As Merkel, PI at CRNS, puts it, “the ERC Synergy Grant will allow us to pioneer new approaches in understanding such multicellular coordination in living systems.” Together they will address questions such as: how does global geometry control local cellular states and interactions? How does local cellular behaviour drive robust symmetry breaking at tissue-level? How far can geometry control cell fate specification in a species-independent manner?”
These are all fundamental scientific questions that feed into a better understanding of what drives the plan for an animal’s body.
“There are multiple ways in which symmetry can be broken, depending upon the chemical and mechanical properties of the cells,” Trivedi said. “With this grant, we will perform a much more detailed analysis of the symmetry-breaking process across species and test these hypotheses in parallel. We will be training the next generation of young scientists who are comfortable with the cross talk between biology, physics, and engineering. Our dream is that if you give us a bunch of cells, we will be able to control the shape and pattern they generate. This level of control over cells in a dish is the Holy Grail in the field of tissue engineering and it’s the driving motivation that brings the four of us together.”
ERC Synergy Grants are highly competitive but open to researchers from all disciplines. In the 2022 call, the ERC funded only 10% of the applications. Because Trivedi and his collaborators comprise a relatively young research collective, they considered this funding an especially impressive achievement.

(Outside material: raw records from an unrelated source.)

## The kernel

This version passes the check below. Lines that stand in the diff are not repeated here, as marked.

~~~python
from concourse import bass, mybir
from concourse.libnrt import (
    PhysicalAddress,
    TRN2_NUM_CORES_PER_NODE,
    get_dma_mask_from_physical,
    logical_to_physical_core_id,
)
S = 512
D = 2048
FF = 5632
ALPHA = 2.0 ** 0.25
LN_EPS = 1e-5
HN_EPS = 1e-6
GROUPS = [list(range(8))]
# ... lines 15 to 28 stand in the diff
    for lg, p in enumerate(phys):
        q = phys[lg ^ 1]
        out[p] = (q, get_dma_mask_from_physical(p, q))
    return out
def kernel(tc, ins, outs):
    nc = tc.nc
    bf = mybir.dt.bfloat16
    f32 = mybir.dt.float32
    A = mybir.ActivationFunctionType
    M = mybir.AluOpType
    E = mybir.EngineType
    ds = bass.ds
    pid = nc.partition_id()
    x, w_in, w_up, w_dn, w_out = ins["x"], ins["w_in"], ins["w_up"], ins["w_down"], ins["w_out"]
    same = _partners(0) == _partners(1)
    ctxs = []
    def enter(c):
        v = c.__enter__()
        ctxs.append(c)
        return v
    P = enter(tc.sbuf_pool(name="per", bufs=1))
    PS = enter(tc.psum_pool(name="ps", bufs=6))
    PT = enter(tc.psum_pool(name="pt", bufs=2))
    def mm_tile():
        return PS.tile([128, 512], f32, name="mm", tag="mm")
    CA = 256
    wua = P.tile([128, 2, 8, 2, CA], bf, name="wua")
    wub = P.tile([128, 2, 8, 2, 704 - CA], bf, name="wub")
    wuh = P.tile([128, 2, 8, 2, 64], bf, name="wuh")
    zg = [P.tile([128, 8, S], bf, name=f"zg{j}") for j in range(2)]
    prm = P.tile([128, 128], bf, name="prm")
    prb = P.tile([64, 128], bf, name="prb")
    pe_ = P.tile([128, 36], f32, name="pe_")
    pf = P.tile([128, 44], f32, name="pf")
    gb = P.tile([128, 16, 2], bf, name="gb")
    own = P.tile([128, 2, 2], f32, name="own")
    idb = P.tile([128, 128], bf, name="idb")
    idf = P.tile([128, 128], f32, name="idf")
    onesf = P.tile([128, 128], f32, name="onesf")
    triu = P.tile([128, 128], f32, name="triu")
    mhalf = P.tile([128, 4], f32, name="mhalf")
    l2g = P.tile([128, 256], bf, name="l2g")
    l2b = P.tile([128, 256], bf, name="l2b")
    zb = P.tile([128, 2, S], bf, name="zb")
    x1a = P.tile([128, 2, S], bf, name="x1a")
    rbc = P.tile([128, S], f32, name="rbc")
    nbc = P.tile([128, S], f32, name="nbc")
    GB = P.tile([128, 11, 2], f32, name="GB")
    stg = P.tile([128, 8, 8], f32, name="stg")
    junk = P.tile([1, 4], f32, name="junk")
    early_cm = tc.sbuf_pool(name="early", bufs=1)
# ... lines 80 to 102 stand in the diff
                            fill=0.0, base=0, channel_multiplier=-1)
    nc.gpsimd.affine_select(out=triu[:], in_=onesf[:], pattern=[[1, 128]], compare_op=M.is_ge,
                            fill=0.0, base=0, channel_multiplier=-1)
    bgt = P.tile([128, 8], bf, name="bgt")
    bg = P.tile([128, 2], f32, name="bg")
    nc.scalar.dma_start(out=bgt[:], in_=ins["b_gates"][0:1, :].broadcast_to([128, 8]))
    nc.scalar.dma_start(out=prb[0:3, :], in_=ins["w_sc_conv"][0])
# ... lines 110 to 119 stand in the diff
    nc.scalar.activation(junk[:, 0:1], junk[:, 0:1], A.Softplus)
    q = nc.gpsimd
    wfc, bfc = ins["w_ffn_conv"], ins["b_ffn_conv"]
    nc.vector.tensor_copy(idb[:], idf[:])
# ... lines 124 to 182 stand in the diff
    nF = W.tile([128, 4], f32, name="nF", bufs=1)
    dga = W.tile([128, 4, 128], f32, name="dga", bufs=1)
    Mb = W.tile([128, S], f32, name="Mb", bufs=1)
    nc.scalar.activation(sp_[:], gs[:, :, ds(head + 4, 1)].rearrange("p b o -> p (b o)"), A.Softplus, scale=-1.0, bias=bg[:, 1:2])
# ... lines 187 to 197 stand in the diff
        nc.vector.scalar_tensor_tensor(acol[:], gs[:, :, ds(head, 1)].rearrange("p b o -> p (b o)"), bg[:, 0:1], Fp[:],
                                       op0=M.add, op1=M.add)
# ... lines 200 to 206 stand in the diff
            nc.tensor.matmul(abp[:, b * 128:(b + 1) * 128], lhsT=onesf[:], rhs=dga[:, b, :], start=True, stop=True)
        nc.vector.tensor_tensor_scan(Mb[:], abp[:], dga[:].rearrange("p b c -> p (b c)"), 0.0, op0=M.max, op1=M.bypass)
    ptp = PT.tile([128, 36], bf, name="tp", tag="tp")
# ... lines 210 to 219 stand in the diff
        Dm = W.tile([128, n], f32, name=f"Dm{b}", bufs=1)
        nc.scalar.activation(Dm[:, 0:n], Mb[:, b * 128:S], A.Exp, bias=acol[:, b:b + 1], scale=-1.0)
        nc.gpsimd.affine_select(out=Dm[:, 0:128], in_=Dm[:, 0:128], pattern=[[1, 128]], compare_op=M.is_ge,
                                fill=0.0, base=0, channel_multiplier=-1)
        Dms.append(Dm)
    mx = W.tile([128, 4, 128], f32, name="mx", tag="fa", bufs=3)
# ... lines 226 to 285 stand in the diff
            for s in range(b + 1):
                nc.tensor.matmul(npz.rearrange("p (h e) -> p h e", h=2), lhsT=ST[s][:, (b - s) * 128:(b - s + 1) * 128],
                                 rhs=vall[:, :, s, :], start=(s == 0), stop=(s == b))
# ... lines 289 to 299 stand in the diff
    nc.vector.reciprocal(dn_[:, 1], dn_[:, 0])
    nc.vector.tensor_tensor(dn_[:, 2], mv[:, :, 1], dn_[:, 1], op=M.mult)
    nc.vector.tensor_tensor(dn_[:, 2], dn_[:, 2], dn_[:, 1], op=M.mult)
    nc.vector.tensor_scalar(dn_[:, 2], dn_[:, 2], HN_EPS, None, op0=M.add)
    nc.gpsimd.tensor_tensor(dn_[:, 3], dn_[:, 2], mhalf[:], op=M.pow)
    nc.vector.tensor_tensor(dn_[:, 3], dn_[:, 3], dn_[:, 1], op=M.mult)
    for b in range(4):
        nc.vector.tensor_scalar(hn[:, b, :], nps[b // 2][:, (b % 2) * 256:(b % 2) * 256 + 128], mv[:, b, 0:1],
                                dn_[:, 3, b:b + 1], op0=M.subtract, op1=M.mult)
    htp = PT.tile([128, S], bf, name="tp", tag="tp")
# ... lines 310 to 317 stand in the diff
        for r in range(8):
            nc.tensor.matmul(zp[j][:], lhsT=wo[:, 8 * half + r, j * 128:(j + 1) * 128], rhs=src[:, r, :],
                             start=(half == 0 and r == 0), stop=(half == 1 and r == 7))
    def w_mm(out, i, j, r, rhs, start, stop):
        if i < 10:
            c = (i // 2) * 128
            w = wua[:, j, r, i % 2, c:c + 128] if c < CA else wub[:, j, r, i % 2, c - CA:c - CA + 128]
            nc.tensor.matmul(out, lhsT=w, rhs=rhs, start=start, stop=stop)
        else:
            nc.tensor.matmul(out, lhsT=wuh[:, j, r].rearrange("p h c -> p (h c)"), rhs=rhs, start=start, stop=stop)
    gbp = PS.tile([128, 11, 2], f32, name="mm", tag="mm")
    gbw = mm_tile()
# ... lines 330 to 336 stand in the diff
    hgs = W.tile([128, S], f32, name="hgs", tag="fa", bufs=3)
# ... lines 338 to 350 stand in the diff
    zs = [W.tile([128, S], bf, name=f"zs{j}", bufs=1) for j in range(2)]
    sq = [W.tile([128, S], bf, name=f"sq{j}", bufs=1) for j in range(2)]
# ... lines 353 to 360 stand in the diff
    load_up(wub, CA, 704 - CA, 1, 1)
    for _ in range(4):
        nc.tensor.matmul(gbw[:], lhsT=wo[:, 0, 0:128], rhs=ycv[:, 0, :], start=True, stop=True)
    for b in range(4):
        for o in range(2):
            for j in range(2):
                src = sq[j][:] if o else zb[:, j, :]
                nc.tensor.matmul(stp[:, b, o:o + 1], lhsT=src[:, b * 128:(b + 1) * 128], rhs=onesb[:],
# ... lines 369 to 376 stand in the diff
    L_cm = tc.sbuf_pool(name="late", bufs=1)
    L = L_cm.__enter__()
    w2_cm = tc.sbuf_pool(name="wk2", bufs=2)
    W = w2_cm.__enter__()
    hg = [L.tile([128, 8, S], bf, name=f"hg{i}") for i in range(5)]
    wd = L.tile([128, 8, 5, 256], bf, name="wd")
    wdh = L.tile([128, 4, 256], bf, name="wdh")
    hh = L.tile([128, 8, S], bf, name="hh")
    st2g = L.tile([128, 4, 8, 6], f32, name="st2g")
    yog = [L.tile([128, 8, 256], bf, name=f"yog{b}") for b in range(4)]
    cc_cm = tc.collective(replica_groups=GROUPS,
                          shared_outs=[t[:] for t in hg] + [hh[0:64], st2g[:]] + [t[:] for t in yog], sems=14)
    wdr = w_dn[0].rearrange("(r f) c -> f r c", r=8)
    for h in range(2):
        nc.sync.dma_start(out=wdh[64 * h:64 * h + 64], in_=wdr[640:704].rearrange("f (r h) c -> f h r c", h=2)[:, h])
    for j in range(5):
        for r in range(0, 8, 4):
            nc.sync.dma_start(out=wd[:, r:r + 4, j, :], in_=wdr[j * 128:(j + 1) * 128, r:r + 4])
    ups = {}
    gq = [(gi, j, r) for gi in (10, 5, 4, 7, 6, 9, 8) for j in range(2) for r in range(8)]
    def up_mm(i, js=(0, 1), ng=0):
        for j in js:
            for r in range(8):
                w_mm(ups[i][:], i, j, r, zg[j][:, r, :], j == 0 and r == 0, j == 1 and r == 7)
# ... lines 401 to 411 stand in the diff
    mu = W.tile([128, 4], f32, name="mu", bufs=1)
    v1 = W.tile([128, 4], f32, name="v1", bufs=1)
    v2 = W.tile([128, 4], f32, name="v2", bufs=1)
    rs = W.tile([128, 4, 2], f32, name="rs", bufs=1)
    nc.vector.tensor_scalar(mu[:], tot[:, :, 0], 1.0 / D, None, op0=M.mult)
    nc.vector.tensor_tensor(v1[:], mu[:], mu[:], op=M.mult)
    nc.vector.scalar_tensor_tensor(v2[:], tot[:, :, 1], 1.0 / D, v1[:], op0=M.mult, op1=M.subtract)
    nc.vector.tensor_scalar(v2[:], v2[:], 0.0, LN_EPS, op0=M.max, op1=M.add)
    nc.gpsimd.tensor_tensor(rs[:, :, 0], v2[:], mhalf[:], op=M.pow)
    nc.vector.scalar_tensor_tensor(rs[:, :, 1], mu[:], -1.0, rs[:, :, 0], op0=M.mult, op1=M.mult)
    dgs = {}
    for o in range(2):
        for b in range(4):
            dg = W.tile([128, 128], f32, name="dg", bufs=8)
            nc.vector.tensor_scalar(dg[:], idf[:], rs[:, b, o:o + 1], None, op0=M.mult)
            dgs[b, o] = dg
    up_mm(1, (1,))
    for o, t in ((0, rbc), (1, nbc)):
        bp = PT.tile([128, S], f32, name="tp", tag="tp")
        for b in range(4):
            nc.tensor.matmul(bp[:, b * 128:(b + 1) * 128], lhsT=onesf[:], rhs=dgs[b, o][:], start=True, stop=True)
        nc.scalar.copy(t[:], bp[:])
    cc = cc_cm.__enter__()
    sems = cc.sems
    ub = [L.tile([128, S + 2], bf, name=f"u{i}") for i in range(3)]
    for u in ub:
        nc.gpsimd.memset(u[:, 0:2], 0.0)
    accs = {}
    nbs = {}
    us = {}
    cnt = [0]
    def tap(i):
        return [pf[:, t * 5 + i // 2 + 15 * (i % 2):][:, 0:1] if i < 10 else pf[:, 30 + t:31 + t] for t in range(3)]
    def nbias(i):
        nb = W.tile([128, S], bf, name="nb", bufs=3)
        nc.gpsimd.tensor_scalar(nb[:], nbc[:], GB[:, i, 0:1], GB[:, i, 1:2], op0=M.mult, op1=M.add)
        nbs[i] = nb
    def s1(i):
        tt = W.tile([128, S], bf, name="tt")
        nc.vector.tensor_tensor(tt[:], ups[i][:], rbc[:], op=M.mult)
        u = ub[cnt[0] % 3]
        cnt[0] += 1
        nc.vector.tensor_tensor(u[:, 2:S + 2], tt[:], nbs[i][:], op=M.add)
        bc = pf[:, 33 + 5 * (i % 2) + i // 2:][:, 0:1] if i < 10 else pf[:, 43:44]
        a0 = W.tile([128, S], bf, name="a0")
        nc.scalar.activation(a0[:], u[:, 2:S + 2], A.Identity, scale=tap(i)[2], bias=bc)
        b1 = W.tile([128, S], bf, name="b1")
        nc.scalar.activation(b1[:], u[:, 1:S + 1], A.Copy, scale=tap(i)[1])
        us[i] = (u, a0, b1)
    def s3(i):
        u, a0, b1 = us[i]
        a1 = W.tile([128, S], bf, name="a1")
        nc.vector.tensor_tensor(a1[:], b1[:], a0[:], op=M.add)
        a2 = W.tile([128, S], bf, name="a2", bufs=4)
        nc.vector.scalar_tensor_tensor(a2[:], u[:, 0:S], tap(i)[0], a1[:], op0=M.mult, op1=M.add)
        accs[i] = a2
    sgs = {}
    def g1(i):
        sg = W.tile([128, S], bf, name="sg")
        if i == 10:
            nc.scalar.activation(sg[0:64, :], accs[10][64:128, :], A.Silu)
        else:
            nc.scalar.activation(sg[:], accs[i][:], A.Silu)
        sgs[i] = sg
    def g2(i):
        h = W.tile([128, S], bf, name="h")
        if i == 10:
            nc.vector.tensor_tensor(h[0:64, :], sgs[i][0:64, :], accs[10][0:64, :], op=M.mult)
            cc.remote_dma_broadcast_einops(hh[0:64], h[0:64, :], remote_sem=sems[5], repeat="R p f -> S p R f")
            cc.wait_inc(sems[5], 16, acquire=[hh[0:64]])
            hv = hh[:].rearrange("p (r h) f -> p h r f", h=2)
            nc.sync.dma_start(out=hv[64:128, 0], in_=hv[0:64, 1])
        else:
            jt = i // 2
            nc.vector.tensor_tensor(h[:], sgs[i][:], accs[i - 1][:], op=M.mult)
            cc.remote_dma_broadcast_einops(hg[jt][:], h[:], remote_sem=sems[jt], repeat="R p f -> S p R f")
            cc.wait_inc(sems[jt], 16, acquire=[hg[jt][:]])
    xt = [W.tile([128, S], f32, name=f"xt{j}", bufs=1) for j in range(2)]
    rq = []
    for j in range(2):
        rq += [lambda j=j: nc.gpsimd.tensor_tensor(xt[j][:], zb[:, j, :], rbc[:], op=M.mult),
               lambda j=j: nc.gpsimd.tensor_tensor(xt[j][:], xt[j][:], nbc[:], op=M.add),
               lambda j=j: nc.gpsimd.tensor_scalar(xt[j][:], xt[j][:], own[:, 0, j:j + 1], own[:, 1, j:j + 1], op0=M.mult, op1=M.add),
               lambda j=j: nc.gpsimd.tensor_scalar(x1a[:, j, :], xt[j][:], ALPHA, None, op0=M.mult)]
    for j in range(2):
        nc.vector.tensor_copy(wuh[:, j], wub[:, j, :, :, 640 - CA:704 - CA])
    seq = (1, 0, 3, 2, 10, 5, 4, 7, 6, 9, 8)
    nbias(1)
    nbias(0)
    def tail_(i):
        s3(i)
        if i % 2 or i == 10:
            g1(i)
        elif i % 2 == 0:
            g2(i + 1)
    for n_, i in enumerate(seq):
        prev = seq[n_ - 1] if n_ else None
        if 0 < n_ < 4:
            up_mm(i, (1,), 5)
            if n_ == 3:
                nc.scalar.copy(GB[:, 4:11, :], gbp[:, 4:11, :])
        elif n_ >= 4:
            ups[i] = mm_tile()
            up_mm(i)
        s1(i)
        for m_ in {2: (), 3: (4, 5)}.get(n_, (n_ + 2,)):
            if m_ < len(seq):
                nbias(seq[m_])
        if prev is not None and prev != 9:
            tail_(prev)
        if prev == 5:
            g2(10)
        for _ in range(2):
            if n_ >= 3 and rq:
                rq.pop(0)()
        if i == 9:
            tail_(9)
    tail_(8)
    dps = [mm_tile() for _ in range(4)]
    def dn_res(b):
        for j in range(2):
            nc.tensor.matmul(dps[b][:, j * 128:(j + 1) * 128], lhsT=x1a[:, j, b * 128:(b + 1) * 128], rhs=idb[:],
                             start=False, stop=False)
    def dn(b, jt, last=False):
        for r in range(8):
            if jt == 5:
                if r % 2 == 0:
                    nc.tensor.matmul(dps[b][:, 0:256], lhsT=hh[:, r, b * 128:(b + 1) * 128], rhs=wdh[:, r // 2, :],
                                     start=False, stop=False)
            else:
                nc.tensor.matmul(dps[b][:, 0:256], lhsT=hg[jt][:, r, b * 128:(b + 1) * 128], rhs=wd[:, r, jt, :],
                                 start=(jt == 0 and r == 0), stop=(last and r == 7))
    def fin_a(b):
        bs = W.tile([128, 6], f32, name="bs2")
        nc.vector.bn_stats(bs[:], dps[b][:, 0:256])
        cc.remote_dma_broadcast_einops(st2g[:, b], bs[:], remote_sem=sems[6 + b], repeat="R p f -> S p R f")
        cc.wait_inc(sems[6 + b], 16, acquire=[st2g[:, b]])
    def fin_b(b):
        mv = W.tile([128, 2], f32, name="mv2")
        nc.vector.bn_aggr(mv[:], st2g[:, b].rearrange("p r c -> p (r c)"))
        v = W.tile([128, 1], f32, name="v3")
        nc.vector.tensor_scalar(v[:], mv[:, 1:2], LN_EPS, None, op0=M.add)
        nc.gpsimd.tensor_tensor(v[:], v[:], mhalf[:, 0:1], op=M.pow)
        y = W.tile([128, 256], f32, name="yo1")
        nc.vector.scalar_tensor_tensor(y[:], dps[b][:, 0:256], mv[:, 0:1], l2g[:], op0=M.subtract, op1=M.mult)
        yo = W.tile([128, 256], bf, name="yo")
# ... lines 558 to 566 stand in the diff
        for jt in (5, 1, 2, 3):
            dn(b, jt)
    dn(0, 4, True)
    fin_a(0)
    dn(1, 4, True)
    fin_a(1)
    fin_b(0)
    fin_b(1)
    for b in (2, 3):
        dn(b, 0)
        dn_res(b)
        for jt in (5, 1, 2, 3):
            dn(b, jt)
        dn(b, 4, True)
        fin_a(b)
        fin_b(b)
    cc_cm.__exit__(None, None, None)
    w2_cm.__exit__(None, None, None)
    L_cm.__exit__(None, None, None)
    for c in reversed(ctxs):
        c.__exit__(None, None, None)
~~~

“When we went for the interviews in Brussels, I saw a quote in the corridor that read, ‘The European Research Council Executive Agency is dedicated to selecting and funding the excellent ideas that have not happened yet, and the scientists that are dreaming them up.’ This statement left a strong impression on me and this Synergy Grant has only reinforced my conviction we can achieve much more through collaboration and cooperation in science. This is great news for us but also for all researchers based in Europe,” Trivedi said. “We hope we will be an example for young scientists to design ambitious projects and apply for the ERC Synergy Grant.”
This award is very much in line with EMBL’s mission to coordinate and integrate life sciences in Europe. For the next six years, BREAKDANCE will bring together four teams based in two different countries in an effort to discover the underlying fundamental laws of life.
This is the first Synergy Grant awarded to EMBL Barcelona, but also to EMBL in general within the Horizon Europe 2021-2027 programme.